Richard F. Holman is a professor of physics at Carnegie Mellon University. He offers this response:

Wormholes are solutions to the Einstein field equations for gravity that act as "tunnels," connecting points in space-time in such a way that the trip between the points through the wormhole could take much less time than the trip through normal space.

The first wormhole-like solutions were found by studying the mathematical solution for black holes. There it was found that the solution lent itself to an extension whose geometric interpretation was that of two copies of the black hole geometry connected by a "throat" (known as an Einstein-Rosen bridge). The throat is a dynamical object attached to the two holes that pinches off extremely quickly into a narrow link between them.

Theorists have since found other wormhole solutions; these solutions connect various types of geometry on either mouth of the wormhole. One amazing aspect of wormholes is that because they can behave as "shortcuts" in space-time, they must allow for backwards time travel! This property goes back to the usual statement that if one could travel faster than light, that would imply that we could communicate with the past.

Needless to say, this possibility is a disturbing one; time travel would allow for a variety of paradoxical situations, such as going back into the past and killing your grandfather before your father was born (the grandfather paradox). The question now arises of whether it would be possible to actually construct a wormhole and move it around in such a way that it would become a usable time machine.

Wormhole geometries are inherently unstable. The only material that can be used to stabilize them against pinching off is material having negative energy density, at least in some reference frame. No classical matter can do this, but it is possible that quantum fluctuations in various fields might be able to.

Stephen Hawking conjectured that while wormholes might be created, they cannot be used for time travel; even with exotic matter stabilizing the wormhole against its own instabilities, he argued, inserting a particle into it will destabilize it quickly enough to prevent its use. This is known as the Chronology Protection Conjecture.

Wormholes are great theoretical fun, and are seemingly valid solutions of the Einstein equations. There is, however, no experimental evidence for them. This should not stop any budding science-fiction writers from using them as needed!

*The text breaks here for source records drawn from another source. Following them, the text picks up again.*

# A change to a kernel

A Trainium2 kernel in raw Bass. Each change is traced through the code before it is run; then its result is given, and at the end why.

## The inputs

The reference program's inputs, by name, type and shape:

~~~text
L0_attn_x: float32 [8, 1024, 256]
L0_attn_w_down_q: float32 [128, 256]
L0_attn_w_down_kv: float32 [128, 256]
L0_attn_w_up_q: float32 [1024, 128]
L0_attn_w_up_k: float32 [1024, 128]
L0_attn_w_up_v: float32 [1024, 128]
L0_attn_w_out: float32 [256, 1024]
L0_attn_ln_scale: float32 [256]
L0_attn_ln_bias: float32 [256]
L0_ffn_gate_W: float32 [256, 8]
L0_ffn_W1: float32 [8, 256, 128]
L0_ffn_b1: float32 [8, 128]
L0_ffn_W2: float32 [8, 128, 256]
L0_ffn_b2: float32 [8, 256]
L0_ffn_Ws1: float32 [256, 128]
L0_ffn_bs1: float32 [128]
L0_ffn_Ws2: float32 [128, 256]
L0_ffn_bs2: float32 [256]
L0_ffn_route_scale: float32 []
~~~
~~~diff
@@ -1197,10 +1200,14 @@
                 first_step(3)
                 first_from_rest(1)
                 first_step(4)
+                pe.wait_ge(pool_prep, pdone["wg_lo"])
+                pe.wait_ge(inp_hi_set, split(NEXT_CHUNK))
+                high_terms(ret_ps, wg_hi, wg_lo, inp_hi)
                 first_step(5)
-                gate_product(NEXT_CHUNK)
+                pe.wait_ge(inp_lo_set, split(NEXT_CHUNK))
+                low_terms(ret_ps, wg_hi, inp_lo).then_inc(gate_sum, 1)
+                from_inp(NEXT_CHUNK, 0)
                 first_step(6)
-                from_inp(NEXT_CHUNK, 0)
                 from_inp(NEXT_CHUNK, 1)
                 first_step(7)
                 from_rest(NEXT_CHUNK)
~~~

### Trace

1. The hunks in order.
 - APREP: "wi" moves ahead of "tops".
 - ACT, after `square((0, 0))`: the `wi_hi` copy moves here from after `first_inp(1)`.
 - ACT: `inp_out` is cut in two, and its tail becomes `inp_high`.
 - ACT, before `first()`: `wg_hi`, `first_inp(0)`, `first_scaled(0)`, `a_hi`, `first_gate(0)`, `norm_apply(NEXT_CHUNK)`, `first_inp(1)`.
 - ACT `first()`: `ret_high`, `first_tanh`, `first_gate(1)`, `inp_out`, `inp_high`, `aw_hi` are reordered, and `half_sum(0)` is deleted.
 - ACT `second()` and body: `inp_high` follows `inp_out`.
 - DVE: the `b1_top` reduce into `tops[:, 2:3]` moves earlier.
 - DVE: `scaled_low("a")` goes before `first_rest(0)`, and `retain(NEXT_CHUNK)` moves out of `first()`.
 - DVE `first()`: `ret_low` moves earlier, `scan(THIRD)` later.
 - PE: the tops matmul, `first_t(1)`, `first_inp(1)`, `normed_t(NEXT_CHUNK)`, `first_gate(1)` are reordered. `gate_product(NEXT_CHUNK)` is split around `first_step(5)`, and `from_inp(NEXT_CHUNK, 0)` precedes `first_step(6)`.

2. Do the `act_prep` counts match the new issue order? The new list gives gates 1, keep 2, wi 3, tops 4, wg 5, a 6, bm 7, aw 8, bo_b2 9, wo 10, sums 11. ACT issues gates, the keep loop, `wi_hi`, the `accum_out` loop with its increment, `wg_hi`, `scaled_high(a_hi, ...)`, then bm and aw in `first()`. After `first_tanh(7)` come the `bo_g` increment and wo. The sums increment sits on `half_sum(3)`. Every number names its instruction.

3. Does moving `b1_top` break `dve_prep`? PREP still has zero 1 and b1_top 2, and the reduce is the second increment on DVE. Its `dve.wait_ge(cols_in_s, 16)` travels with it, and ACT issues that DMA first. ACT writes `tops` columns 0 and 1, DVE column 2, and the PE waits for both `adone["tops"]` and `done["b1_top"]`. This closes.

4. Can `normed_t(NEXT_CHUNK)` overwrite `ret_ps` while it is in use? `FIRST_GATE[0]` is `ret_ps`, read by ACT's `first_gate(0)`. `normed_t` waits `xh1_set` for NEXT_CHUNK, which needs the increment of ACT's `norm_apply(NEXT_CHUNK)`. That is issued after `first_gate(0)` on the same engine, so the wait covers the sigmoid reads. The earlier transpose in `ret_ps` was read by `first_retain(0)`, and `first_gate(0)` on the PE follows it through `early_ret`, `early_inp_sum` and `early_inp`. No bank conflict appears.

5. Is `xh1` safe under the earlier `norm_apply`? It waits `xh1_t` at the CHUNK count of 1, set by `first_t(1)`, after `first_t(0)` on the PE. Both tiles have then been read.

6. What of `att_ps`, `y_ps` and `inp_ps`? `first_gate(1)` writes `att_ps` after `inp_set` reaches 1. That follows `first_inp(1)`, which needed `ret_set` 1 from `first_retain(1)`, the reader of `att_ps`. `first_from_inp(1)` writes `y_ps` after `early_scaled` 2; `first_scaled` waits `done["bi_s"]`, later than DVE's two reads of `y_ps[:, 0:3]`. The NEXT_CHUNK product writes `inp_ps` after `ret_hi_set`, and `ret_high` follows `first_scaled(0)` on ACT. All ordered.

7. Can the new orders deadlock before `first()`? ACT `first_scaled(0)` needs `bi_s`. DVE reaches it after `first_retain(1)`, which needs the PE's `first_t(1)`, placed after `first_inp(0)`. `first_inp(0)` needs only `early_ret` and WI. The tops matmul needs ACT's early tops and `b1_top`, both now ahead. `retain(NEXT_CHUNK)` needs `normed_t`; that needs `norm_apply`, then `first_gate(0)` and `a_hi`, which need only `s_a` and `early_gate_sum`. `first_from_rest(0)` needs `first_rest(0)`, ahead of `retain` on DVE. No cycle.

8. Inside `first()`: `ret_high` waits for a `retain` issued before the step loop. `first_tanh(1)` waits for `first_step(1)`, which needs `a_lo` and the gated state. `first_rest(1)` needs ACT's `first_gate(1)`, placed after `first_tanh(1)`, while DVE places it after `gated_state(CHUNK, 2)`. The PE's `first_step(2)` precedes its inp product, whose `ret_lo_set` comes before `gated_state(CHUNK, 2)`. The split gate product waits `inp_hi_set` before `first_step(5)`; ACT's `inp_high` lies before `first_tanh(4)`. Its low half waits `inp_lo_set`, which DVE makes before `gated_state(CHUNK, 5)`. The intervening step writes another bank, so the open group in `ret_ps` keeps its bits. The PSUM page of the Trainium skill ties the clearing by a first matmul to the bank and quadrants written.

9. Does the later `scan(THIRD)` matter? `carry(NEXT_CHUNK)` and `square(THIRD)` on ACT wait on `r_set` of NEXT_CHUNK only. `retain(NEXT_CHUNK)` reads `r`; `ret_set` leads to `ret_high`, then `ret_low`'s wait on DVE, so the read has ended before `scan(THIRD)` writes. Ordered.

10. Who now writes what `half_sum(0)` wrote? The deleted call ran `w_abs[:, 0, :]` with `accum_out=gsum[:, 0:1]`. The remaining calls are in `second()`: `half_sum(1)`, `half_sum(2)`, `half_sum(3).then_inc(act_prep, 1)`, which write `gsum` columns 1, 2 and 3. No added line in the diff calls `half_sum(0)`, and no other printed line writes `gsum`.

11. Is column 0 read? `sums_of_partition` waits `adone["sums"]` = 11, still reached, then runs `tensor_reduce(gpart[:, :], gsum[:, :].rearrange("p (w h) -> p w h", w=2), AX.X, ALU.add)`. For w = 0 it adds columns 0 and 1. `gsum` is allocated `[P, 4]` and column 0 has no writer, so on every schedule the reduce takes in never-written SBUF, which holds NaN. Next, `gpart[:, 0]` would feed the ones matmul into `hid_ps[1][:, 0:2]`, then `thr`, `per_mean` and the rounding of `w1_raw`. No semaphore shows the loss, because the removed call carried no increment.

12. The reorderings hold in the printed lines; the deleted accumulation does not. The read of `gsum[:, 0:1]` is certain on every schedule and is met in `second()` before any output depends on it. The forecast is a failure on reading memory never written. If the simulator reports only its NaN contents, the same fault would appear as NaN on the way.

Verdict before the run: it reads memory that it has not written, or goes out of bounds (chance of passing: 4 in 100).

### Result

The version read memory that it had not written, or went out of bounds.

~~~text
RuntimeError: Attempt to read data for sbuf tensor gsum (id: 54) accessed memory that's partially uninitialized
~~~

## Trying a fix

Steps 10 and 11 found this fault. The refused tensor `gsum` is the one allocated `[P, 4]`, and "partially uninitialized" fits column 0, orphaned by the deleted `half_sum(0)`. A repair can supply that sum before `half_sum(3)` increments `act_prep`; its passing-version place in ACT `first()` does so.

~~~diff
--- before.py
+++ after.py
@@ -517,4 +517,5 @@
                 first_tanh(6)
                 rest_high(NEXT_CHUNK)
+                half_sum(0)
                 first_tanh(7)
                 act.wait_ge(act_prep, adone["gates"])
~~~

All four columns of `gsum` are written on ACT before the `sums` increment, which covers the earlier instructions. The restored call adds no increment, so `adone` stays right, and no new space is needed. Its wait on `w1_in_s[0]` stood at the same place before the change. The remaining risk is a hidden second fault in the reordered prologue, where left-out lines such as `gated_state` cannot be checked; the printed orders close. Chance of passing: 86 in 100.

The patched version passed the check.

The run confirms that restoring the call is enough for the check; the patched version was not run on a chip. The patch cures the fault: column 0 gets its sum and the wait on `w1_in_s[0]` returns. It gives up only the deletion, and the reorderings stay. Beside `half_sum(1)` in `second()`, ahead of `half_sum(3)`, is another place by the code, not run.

William A. Hiscock is a professor of physics at Montana State University, Bozeman, and is the director of the Montana Space Grant Consortium. He adds some details:

A wormhole is a tunnel-like connection through space-time, much like the real tunnels bored by worms in a (Newtonian) apple. At present, space-time wormholes are only theoretical constructs derived from general relativity; there is no experimental evidence for their existence. Nevertheless, theoretical physicists study the mathematical properties of space-times containing wormholes because of their unusual properties. Study of such strange geometries can help better distinguish the boundaries of behavior permitted in the theory of general relativity, and also possibly provide insights into effects related to quantum gravity.

A wormhole has two mouths connected by a "throat," and provides a path that a traveler could follow to a distant point. The path through the wormhole is topologically distinct from other routes one could follow to the same destination.

What is meant by topologically distinct? If an ant wished to crawl from one side of an apple to another, there are many possible paths on the surface connecting the starting point to the destination. These paths are not distinct topologically: a piece of elastic string fixed at the starting and ending points, and lying along one such path, could be slid and stretched over the surface to lie along any other such path. Now imagine that the ant instead crawls through a wormhole in the apple. A piece of string passing through the wormhole cannot be smoothly moved in such a way as to lie along one of the surface paths (or through another wormhole with the same end points but different route).